MarcoPolo is a novel clustering-independent approach to identifying DEGs in scRNA-seq data. MarcoPolo identifies informative DEGs without depending on prior clustering, and therefore is robust to uncertainties from clustering or cell type assignment. Since DEGs are identified independent of clustering, one can utilize them to detect subtypes of a cell population that are not detected by the standard clustering, or one can utilize them to augment HVG methods to improve clustering. An advantage of our method is that it automatically learns which cells are expressed and which are not by fitting the bimodal distribution. Additionally, our framework provides analysis results in the form of an HTML file so that researchers can conveniently visualize and interpret the results.

Datasets URL
Human liver cells (MacParland et al.) https://chanwkimlab.github.io/MarcoPolo/HumanLiver/
Human embryonic stem cells (The Koh et al.) https://chanwkimlab.github.io/MarcoPolo/hESC/
Peripheral blood mononuclear cells (Zheng et al.) https://chanwkimlab.github.io/MarcoPolo/Zhengmix8eq/

Preparing dataset

MarcoPolo works jointly with AnnData, a flexible and efficient data format for scRNA-seq data widely used in python community. This enables MarcoPolo to seamlessly work with other popular single cell software packages such as scanpy, or more broadly, other packages included in the scverse project, etc as they also work based on AnnData.

You should prepare your scRNA-seq data in AnnData object before running MarcoPolo. Please refer to the AnnData's Getting started page for more information about AnnData. If your data is in seurat object, you can very easily convert it to AnnData following the instructions here.

As MarcoPolo runs on raw count data, anndata should contain the raw count data in .X. The structure of Anndata is described here.

Running MarcoPolo with Google Colab

You can easily try MarcoPolo with Google Colab: Open In Colab

Google colab is a free cloud environment for running Python code. Colab allows you to execute MarcoPolo in your browser without any configurations and GPU resources.

Running MarcoPolo with your local machine

How to install MarcoPolo

We recommend using the following pipeline to install MarcoPolo.

  1. Anaconda

Please refer to https://docs.anaconda.com/anaconda/install/linux/ to install Anaconda. Then, please make a new conda environment and activate it.

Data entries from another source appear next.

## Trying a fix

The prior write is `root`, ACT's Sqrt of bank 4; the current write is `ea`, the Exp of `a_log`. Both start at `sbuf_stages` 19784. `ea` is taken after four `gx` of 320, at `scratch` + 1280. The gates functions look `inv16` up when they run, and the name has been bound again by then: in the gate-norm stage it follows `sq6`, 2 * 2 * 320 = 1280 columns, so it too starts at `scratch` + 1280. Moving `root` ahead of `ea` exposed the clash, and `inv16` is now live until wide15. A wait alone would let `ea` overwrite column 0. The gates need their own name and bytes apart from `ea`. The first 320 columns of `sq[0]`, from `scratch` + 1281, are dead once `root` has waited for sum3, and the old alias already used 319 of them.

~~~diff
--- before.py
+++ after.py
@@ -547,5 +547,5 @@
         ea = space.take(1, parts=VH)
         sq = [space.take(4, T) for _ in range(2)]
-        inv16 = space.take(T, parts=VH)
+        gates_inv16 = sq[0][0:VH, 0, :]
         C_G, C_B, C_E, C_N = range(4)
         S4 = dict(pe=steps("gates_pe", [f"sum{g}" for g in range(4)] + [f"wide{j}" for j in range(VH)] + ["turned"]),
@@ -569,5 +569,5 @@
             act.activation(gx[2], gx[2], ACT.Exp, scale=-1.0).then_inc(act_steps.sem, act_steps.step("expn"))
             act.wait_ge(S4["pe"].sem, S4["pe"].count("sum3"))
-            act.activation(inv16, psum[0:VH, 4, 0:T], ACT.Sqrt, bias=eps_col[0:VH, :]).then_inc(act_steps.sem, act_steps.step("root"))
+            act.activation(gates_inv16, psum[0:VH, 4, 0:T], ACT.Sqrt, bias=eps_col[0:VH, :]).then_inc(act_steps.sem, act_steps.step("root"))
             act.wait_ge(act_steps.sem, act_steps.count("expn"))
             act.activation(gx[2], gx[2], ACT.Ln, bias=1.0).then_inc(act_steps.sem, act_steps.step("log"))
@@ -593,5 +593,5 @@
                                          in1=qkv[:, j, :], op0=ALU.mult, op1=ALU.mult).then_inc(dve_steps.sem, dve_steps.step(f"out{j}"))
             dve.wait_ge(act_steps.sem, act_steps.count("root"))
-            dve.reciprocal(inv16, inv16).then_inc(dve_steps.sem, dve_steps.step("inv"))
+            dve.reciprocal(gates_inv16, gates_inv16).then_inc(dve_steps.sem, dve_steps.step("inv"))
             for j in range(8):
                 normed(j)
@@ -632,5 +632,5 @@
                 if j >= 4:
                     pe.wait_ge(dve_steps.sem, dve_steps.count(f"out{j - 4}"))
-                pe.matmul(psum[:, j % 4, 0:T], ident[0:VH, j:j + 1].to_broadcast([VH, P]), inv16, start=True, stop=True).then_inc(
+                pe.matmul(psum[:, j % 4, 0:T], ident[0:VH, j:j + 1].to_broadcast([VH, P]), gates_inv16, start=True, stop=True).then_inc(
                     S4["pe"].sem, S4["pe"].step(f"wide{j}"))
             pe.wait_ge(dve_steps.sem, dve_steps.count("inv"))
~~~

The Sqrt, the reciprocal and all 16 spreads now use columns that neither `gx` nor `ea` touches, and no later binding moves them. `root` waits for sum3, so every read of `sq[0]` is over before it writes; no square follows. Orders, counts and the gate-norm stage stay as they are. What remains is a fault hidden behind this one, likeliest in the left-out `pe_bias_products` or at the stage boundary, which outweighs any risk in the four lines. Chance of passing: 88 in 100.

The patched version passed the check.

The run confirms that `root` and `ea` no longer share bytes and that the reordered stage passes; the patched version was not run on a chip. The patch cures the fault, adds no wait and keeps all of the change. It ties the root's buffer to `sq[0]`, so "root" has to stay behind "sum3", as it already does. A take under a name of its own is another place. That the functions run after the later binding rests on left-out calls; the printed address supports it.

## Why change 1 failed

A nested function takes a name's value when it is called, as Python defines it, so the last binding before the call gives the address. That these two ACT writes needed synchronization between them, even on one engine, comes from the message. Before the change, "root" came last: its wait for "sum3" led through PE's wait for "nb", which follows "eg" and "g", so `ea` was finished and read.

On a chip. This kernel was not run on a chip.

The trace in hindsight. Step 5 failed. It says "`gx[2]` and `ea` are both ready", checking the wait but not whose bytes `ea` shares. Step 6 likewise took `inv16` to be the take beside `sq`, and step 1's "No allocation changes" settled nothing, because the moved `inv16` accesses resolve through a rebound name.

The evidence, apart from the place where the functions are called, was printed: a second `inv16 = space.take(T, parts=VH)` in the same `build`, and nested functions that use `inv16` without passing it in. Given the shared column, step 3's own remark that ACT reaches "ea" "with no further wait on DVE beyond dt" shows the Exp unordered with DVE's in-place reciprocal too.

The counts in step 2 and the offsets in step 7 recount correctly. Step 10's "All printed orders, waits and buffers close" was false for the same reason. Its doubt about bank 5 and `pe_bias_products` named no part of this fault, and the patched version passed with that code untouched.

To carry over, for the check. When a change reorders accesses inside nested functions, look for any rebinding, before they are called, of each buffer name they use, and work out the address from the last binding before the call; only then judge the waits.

conda create -n MarcoPolo python=3.8
conda activate MarcoPolo
  1. Pytorch

Please install PyTorch from https://pytorch.org/ (If you want to install CUDA-supported PyTorch, please install CUDA in advance)

  1. MarcoPolo

You can simply install MarcoPolo by using the pip command:

pip install marcopolo-pytorch

If MarcoPolo installed on your machine is outdated, you can get an updated version of MarcoPolo by using the pip command:

pip install marcopolo-pytorch --upgrade

How to run MarcoPolo

Please refer to this notebook for the usage of MarcoPolo.

Citation

If you use any part of this code or our data, please cite our paper.

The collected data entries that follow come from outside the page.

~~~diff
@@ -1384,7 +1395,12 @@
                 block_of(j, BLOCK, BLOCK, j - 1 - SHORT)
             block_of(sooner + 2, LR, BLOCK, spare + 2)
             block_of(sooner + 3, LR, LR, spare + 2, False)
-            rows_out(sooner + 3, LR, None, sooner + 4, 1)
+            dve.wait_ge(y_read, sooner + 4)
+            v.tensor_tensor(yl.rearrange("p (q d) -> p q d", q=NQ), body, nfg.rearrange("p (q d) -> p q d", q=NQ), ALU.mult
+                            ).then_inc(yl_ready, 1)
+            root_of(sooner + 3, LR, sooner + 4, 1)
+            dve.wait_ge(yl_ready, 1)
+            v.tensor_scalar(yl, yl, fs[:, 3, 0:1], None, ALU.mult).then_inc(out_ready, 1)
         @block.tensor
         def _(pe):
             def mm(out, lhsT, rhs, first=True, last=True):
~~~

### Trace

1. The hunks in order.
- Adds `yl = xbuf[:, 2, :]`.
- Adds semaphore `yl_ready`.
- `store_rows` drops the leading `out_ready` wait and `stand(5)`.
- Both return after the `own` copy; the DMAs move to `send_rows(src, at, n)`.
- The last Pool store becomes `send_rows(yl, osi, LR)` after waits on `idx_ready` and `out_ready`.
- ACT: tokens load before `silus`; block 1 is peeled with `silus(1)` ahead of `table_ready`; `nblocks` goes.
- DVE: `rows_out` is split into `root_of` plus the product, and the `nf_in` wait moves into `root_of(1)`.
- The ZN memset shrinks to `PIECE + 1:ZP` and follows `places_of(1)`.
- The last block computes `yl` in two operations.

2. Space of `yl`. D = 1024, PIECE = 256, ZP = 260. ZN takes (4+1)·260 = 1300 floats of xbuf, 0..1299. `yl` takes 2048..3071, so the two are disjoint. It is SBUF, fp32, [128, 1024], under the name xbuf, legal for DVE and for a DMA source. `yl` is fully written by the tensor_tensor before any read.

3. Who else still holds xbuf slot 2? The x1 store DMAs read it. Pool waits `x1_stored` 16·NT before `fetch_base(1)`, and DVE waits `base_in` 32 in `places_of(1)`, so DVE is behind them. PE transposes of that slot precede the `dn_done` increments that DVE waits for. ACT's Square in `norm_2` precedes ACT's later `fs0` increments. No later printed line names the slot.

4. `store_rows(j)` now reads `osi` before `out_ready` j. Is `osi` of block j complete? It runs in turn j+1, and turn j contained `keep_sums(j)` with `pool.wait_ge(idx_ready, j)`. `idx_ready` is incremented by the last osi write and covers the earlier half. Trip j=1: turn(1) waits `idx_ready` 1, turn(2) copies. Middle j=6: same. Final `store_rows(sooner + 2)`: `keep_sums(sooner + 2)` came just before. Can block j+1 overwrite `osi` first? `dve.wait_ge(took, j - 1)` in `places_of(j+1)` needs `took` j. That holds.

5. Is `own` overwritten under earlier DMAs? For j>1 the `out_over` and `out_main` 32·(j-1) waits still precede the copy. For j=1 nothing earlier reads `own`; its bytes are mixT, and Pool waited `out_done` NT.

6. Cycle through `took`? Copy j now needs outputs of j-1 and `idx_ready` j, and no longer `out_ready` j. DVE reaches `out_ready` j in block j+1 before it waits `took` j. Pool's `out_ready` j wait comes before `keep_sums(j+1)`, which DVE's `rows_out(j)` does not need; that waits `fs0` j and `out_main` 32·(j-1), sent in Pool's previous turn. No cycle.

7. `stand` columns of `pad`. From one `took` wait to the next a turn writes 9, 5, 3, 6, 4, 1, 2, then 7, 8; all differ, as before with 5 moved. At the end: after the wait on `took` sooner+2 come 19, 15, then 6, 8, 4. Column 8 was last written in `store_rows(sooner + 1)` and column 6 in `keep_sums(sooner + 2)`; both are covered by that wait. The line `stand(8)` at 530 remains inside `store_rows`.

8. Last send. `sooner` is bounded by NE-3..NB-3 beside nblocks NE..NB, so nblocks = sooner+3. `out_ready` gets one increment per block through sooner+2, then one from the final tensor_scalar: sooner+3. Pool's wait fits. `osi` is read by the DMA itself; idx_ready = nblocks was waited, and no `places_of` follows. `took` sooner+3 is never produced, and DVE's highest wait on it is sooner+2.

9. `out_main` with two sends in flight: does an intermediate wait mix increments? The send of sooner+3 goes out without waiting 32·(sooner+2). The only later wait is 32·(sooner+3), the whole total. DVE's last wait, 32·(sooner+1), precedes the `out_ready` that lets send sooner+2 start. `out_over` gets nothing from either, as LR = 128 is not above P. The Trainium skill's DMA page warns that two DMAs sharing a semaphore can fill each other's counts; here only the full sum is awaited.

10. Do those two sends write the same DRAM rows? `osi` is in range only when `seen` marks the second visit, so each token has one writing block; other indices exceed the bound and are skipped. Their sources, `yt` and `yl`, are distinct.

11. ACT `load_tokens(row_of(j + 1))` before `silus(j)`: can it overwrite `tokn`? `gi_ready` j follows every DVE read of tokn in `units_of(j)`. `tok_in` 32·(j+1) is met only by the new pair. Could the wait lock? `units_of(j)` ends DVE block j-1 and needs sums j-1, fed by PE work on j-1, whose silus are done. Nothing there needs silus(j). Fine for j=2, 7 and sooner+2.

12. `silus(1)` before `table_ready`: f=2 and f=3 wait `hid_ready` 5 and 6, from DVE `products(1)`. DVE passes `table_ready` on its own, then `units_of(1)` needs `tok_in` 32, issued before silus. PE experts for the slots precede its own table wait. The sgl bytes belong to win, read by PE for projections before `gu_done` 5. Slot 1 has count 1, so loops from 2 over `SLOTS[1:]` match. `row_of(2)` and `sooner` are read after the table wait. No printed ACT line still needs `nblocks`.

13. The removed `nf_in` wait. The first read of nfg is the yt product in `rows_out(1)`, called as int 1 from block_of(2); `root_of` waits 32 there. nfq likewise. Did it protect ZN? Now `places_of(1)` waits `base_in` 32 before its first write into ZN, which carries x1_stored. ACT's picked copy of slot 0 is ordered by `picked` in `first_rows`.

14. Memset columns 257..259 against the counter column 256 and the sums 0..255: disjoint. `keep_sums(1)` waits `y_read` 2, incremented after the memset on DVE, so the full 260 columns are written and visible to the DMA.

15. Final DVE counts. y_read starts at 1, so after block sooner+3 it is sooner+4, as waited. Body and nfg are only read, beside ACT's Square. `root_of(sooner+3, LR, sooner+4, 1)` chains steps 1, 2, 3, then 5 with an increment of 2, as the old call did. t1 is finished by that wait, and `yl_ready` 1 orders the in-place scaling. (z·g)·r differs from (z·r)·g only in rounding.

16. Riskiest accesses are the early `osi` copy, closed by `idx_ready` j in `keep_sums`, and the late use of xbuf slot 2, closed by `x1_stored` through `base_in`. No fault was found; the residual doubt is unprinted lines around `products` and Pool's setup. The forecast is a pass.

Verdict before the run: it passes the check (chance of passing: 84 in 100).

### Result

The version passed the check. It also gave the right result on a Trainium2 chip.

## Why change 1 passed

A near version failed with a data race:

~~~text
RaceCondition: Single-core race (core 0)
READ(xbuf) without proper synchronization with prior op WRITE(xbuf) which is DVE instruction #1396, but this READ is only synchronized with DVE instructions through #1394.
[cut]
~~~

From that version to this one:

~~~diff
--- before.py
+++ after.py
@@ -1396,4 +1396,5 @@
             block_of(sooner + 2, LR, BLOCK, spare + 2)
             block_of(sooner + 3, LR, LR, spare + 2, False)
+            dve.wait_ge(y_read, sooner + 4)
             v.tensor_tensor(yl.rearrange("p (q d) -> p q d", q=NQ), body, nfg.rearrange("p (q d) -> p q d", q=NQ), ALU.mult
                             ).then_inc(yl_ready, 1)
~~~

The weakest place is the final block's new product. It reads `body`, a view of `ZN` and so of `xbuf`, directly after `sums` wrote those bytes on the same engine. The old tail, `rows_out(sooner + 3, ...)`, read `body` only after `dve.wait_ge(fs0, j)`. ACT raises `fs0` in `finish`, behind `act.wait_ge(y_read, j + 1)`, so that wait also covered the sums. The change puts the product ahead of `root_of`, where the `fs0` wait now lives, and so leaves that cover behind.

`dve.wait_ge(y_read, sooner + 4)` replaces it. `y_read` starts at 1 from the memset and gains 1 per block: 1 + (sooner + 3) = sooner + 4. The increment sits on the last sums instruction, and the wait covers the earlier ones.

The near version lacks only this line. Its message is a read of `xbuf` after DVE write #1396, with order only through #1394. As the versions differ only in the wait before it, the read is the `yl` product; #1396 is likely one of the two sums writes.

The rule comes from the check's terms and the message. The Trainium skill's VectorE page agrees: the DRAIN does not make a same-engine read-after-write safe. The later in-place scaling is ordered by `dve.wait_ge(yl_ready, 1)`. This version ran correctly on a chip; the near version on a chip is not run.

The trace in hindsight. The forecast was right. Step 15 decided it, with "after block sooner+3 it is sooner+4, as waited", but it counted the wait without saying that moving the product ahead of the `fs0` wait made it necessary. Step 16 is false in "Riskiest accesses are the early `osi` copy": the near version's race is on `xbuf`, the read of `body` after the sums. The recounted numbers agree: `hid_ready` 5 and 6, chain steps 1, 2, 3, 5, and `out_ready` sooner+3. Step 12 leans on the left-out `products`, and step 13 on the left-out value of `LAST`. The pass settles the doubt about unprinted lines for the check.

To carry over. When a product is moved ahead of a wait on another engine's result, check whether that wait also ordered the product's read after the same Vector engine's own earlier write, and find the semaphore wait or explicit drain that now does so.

@article{kim2022marcopolo,
  title={MarcoPolo: a method to discover differentially expressed genes in single-cell RNA-seq data without depending on prior clustering},
  author={Kim, Chanwoo and Lee, Hanbin and Jeong, Juhee and Jung, Keehoon and Han, Buhm},
  journal={Nucleic Acids Research},
  year={2022}
}

Contact

If you have any inquiries, please feel free to contact

  • Chanwoo Kim (Paul G. Allen School of Computer Science & Engineering @ the University of Washington)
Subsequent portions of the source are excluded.